== Exercise instructions ==
Report each line of the entries that contains the word "PEld", copied in full.

== The records ==

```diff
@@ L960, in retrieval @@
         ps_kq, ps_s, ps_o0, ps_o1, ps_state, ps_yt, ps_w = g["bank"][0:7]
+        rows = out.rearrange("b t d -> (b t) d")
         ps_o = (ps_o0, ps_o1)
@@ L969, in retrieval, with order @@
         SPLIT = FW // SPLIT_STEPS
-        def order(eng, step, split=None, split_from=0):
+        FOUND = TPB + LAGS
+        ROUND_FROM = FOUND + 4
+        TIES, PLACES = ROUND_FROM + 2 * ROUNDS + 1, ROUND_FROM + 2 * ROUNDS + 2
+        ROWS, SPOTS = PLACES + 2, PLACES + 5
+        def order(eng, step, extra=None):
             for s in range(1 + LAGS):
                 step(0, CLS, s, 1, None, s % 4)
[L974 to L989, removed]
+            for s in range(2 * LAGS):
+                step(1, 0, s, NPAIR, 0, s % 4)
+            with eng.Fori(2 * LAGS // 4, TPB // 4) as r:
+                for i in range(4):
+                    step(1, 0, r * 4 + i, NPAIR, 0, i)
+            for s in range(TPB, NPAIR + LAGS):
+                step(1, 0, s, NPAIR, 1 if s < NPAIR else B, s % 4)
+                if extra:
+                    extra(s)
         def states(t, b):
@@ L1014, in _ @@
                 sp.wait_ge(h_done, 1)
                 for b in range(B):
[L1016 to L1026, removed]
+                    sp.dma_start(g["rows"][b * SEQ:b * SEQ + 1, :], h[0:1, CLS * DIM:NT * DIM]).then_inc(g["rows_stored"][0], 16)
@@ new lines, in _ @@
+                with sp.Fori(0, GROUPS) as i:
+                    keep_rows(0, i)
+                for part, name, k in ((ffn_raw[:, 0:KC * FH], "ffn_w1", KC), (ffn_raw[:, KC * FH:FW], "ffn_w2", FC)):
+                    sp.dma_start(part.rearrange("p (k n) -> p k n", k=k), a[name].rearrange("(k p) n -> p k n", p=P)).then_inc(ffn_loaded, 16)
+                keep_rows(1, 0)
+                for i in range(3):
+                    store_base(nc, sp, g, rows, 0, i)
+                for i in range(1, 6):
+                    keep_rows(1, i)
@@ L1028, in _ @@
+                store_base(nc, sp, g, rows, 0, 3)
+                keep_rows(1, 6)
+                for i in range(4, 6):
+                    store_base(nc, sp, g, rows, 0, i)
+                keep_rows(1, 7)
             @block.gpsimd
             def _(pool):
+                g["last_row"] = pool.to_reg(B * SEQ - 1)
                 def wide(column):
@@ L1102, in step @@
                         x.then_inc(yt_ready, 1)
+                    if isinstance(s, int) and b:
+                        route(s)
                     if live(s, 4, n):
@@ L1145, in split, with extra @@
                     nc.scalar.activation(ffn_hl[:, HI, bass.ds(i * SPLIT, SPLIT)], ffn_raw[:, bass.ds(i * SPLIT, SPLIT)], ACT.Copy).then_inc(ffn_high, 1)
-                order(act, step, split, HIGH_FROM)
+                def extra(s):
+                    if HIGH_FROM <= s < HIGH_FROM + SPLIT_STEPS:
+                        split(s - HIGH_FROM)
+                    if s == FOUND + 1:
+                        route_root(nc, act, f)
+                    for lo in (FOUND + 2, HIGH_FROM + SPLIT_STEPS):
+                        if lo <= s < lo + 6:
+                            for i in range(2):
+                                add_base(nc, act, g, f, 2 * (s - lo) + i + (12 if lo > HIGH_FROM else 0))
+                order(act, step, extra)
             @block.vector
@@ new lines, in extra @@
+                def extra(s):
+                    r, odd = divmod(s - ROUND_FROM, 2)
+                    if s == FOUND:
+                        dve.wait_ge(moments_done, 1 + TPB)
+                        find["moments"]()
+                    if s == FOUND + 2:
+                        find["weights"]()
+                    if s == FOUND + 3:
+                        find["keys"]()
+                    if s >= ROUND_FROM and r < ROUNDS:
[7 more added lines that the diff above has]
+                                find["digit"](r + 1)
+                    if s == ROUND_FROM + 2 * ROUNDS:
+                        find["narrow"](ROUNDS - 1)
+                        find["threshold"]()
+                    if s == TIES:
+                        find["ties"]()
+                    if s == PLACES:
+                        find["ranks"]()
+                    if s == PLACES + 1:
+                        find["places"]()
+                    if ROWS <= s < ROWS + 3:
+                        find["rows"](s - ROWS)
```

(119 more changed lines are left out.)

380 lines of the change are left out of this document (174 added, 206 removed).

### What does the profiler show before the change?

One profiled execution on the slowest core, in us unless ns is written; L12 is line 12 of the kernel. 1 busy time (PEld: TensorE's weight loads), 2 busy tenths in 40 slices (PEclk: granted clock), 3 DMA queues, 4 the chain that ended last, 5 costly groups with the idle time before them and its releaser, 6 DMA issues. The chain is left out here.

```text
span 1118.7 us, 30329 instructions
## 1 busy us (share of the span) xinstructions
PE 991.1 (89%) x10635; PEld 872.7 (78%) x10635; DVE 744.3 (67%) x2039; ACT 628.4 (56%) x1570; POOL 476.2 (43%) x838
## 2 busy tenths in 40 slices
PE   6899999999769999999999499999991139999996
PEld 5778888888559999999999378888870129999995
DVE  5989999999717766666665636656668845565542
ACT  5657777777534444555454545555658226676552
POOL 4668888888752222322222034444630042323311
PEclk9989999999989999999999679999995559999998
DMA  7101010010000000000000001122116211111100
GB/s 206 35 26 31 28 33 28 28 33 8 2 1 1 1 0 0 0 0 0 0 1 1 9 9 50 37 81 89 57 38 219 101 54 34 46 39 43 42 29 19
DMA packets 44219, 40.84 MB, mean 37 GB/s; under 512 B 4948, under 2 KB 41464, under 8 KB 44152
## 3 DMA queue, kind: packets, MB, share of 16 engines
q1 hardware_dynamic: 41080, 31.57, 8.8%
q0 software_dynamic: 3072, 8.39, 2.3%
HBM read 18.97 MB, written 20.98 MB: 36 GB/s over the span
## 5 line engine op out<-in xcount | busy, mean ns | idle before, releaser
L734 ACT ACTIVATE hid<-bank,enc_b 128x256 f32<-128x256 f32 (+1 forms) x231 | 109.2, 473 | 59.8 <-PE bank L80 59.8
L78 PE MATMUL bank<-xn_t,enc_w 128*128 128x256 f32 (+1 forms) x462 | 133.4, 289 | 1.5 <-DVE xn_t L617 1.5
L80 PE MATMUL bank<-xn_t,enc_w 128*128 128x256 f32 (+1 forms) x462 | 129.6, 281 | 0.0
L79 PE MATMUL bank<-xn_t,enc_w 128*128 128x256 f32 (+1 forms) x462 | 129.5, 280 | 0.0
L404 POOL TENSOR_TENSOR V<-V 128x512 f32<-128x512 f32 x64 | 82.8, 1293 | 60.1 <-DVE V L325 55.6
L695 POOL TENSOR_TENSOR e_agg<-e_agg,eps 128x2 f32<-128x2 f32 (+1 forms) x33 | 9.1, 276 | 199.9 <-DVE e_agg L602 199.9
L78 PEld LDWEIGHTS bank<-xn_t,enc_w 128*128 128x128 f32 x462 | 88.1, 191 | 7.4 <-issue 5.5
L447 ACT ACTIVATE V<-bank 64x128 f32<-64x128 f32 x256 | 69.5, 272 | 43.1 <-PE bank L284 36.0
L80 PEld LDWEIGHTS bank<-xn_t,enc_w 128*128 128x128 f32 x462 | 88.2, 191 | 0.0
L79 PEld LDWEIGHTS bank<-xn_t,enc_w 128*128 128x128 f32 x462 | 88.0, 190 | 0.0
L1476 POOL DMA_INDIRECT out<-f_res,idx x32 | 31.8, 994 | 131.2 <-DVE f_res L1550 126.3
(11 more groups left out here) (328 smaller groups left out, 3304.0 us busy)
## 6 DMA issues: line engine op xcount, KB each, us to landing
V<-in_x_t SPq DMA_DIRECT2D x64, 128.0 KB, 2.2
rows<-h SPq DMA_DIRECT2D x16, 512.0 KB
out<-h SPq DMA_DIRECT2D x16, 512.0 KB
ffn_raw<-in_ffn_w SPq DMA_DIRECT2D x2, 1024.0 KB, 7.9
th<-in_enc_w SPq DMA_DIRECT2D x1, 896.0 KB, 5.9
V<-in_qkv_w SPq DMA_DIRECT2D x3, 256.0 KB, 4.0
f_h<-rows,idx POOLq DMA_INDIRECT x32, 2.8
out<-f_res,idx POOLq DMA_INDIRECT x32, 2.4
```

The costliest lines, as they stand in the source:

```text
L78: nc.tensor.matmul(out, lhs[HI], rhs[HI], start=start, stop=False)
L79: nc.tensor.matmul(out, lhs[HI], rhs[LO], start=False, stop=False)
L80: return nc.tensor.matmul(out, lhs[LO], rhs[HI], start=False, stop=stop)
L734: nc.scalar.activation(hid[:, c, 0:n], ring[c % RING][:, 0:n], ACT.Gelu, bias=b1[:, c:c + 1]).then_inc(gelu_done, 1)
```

== Task response ==
One profiled execution on the slowest core, in us unless ns is written; L12 is line 12 of the kernel. 1 busy time (PEld: TensorE's weight loads), 2 busy tenths in 40 slices (PEclk: granted clock), 3 DMA queues, 4 the chain that ended last, 5 costly groups with the idle time before them and its releaser, 6 DMA issues. The chain is left out here.
PE 991.1 (89%) x10635; PEld 872.7 (78%) x10635; DVE 744.3 (67%) x2039; ACT 628.4 (56%) x1570; POOL 476.2 (43%) x838
PEld 5778888888559999999999378888870129999995
L78 PEld LDWEIGHTS bank<-xn_t,enc_w 128*128 128x128 f32 x462 | 88.1, 191 | 7.4 <-issue 5.5
L80 PEld LDWEIGHTS bank<-xn_t,enc_w 128*128 128x128 f32 x462 | 88.2, 191 | 0.0
L79 PEld LDWEIGHTS bank<-xn_t,enc_w 128*128 128x128 f32 x462 | 88.0, 190 | 0.0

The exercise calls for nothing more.